After 12 hours of debate, the Chamber of Deputies suspended a day before a live debate on the text, which is fierce and controversial. A marathon session is organized over several days with around 200 speakers.

“The project is controversial but only for those who want to keep their privileges,” assured José Luis Espart, one of the deputies of the presidential party, La Libertad Avanza, which forms only the third party in parliament.

Outside, several thousand opponents of the reform demonstrated on Wednesday at calls from social movements and the radical left. Later in the day, some clashes pitted some demonstrators against police, who cleared roads near parliament and used tear gas, AFP noted.

However, the mobilization has been inconsistent with general strikes and demonstrations in several cities on January 24, a month and a half after Miley’s inauguration.

The package of reforms affected almost all areas from electoral system to education, culture to privatisation, criminal code, commercial, self-defence, fire fighting, divorce, status of football clubs.
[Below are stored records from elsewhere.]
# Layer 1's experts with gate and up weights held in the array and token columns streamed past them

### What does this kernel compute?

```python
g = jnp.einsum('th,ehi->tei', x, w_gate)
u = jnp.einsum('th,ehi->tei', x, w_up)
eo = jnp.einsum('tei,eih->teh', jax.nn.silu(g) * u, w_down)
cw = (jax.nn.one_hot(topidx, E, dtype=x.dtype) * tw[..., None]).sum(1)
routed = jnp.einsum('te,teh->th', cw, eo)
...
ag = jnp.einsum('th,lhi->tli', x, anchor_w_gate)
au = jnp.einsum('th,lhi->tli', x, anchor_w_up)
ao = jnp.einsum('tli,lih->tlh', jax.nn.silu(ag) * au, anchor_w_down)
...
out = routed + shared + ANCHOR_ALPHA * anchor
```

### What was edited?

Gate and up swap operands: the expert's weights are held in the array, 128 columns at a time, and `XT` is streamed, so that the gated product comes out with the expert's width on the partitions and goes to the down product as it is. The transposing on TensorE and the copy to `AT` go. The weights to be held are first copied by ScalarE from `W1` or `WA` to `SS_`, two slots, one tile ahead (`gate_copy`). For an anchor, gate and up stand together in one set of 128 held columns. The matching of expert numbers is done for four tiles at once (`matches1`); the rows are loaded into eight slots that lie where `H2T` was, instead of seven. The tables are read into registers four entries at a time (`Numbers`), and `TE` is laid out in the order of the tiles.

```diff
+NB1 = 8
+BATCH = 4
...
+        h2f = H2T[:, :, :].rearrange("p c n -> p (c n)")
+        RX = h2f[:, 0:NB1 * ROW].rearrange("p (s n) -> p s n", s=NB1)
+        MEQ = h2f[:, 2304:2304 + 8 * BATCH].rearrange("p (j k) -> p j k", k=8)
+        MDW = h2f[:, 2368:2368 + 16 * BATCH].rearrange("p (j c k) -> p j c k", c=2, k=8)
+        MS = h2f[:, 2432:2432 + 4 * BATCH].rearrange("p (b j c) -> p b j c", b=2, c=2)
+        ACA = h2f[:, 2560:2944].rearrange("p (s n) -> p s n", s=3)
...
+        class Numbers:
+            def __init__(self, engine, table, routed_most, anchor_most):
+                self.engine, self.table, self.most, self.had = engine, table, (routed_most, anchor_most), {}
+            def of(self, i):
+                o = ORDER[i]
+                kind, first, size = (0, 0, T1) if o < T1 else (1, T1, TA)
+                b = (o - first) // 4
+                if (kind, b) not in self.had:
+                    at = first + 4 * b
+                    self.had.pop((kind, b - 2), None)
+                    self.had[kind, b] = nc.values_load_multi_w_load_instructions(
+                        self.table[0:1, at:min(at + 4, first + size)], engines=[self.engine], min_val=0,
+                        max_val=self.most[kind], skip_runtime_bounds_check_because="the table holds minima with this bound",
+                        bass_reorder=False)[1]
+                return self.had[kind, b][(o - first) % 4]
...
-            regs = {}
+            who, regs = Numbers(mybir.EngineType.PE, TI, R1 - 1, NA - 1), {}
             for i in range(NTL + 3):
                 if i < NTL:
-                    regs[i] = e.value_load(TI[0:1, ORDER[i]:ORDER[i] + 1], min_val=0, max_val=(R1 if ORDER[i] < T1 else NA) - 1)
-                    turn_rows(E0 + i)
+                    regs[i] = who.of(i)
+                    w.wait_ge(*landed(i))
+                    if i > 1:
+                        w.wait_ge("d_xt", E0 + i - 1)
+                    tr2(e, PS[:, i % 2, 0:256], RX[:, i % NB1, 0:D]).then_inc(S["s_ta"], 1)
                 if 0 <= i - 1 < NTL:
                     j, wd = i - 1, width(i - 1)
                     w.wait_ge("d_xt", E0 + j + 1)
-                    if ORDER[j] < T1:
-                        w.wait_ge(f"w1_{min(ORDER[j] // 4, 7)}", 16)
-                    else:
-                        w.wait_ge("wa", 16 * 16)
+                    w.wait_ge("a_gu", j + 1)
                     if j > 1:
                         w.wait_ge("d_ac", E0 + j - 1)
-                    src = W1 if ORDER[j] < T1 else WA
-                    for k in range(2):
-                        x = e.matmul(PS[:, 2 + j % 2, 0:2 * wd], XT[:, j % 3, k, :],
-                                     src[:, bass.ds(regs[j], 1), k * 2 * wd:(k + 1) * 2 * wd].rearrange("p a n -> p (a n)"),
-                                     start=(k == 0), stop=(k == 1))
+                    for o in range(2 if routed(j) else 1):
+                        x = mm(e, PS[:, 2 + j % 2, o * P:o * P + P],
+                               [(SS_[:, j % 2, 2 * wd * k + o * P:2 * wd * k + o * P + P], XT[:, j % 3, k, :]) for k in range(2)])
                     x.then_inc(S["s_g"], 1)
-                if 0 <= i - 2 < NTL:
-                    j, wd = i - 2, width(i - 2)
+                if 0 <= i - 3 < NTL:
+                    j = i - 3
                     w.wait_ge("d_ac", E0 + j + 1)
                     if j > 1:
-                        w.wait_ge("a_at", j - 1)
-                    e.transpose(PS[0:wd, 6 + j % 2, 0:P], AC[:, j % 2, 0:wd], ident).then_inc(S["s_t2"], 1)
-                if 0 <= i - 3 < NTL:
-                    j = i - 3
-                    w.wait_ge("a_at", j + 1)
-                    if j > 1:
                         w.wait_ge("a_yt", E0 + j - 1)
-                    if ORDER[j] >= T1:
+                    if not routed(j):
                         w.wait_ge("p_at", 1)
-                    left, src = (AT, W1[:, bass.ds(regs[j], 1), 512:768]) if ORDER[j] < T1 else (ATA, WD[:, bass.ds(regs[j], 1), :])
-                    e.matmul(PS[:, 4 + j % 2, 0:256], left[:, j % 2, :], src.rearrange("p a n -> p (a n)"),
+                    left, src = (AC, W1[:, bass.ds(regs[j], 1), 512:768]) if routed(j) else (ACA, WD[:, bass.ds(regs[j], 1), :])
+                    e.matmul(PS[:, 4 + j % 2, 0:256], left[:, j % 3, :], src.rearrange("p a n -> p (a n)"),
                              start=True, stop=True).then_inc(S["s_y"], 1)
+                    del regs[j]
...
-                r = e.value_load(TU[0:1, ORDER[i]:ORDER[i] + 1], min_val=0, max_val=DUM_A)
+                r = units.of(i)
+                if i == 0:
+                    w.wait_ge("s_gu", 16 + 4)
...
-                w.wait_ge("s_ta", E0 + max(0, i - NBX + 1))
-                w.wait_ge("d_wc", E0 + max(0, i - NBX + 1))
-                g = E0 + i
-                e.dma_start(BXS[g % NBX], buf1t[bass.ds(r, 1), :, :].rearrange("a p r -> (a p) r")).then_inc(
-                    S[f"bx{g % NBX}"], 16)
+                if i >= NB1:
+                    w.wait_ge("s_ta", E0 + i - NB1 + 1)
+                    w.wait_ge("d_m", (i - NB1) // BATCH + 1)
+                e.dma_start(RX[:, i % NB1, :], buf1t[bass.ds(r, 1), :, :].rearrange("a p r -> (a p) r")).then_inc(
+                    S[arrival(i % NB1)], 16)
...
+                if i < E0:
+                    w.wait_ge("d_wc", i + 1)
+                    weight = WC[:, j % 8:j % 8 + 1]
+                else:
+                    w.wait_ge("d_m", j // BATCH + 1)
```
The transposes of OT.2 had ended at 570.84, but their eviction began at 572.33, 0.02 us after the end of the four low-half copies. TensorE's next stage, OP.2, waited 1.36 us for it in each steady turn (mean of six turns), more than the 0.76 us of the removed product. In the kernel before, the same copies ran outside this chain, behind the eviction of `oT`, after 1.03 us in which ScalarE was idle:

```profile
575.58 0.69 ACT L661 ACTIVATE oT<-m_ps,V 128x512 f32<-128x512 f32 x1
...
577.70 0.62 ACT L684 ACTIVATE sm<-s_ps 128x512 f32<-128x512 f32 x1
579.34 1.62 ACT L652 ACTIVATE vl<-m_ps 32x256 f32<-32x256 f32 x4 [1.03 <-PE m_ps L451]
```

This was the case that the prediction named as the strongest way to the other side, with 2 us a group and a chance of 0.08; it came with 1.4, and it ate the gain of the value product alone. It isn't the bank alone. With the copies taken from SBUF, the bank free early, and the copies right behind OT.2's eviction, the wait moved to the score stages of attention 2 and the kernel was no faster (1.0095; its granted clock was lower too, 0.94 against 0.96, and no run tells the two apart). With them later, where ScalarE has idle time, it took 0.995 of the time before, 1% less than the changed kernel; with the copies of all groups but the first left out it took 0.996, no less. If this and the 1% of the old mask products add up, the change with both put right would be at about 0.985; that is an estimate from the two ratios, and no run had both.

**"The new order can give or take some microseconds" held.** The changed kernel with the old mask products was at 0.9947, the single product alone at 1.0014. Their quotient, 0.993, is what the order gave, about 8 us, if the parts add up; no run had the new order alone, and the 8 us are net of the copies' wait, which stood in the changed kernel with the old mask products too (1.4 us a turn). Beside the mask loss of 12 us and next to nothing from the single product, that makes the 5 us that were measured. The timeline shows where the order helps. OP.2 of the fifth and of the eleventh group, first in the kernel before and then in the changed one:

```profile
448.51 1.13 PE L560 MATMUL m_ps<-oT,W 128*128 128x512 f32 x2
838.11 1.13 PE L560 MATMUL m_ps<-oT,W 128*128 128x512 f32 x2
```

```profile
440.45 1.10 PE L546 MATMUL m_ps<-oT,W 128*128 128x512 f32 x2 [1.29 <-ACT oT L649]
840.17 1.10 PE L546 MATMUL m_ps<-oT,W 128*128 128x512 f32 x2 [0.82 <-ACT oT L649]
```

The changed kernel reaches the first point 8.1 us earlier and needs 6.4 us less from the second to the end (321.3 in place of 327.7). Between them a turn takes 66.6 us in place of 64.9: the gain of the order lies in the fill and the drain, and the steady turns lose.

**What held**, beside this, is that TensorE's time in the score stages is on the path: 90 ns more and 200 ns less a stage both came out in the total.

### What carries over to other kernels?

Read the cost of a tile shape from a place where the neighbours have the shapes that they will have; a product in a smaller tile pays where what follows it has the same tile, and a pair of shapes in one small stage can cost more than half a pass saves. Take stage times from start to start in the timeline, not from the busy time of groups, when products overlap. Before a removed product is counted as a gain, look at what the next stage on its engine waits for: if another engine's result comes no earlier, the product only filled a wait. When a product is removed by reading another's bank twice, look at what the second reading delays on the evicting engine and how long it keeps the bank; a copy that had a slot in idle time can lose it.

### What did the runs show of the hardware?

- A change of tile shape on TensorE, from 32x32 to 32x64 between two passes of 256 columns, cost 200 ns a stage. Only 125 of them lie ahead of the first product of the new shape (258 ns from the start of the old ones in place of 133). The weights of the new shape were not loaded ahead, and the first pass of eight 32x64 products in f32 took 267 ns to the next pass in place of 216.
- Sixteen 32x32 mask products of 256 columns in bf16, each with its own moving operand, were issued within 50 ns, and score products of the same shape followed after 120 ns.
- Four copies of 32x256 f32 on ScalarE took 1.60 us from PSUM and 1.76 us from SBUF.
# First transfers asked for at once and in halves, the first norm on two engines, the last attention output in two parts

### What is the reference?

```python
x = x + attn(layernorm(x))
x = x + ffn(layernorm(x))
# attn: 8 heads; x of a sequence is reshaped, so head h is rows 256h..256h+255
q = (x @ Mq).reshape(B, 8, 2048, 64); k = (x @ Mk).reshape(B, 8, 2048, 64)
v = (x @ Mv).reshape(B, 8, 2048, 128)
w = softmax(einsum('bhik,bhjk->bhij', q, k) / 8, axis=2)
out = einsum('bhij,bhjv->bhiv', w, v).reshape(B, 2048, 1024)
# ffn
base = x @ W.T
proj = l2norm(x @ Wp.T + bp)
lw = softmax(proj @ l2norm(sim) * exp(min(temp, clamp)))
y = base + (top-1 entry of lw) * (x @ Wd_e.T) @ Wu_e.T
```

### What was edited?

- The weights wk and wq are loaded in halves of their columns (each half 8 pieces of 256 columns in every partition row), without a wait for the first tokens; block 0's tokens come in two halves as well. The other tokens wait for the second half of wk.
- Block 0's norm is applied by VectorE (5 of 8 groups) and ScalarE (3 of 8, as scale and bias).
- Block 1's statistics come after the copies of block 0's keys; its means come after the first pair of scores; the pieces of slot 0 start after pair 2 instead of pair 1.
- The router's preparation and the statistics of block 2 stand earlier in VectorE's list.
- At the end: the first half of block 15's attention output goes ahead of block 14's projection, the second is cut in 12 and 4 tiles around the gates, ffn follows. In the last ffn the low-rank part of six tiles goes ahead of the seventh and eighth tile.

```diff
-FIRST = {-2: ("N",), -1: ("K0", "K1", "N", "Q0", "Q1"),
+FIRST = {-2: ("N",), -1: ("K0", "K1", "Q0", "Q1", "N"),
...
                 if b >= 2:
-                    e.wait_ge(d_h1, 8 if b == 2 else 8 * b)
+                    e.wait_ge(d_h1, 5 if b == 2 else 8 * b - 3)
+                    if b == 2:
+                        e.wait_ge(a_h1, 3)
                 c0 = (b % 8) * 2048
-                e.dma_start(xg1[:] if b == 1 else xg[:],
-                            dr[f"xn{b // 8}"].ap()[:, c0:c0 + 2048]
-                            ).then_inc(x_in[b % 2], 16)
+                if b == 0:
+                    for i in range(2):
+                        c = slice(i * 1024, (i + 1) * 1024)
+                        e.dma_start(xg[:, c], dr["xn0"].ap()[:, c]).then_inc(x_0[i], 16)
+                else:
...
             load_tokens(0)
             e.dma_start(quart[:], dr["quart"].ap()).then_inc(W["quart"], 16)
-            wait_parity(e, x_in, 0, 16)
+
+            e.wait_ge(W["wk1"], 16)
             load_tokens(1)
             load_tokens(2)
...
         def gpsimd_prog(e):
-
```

After weeks of negotiations, including a series of crucial tax reforms and a controversial change to pension indexation, it was cut in half.

– What superpowers? –

Points of contention remain: privatization – oil giant YPF is excluded but 40 companies remain targeted – and the temporary delegation of increased powers to the executive in the name of the “economic crisis” and social.

Deputies were initially expected to hold a so-called “general” vote on the principle of the law, perhaps on Thursday, before examining the articles in detail.

The scenario remains uncertain: Deputies of the centrist opposition are willing to give the executive “opportunities to govern”, but remain reluctant about the delegation of power, its duration, its extension. For Martin Tetaz, “it will be difficult to approve the third part of the project” because it is and will require changes in its block.

In left-wing opposition, MP Hugo Yassky urged the House not to vote on the delegation of power, a “blank check to the admirers of Vox, Bolsonaro, Trump and the entire far-right of the world”.

“Today, politics has an opportunity to begin to repair the damage done to the Argentine people,” President Millay said on Social Network X.

– Stagflation –

Milli, a 53-year-old economist who defines himself as an “anarcho-capitalist”, has shaken up Argentine politics in two years of rapid rise – deputy in 2021 then president in November 2023 – with a program of deregulation and “cutting”. “enemy state” and expensive.

“There is no Plan B” for fiscal austerity, he reiterated in recent days, at 211% for the year 2023, to stabilize an economy strangled by debt and chronic inflation.

In fact, his strongest measures to date are already affecting the daily lives of millions of Argentines: the devaluation of the peso by more than 50% in December, the “free” price – which the previous government tried to regulate as best it could. – and an end to subsidies for transport, especially energy.

First solid impact: Record monthly inflation of 25% in December. Mr Millay himself warned that things would “get worse” initially, with “stagflation” (a stagnation of activity combined with high inflation) in 2024.

Kristalina Georgieva, director of the International Monetary Fund (IMF), said on Wednesday that the government was “taking bold steps to restore macroeconomic stability and remove constraints to growth.”

The IMF, which had expected 2.8% growth in Argentina in 2024, has, however, revised its forecast and projects a slowdown in Latin America’s 3rd economy, -2.8%, under the impact of austerity measures. According to the fund, the country will be the only country in the G20 in recession in 2024, before a +5% recovery in 2025.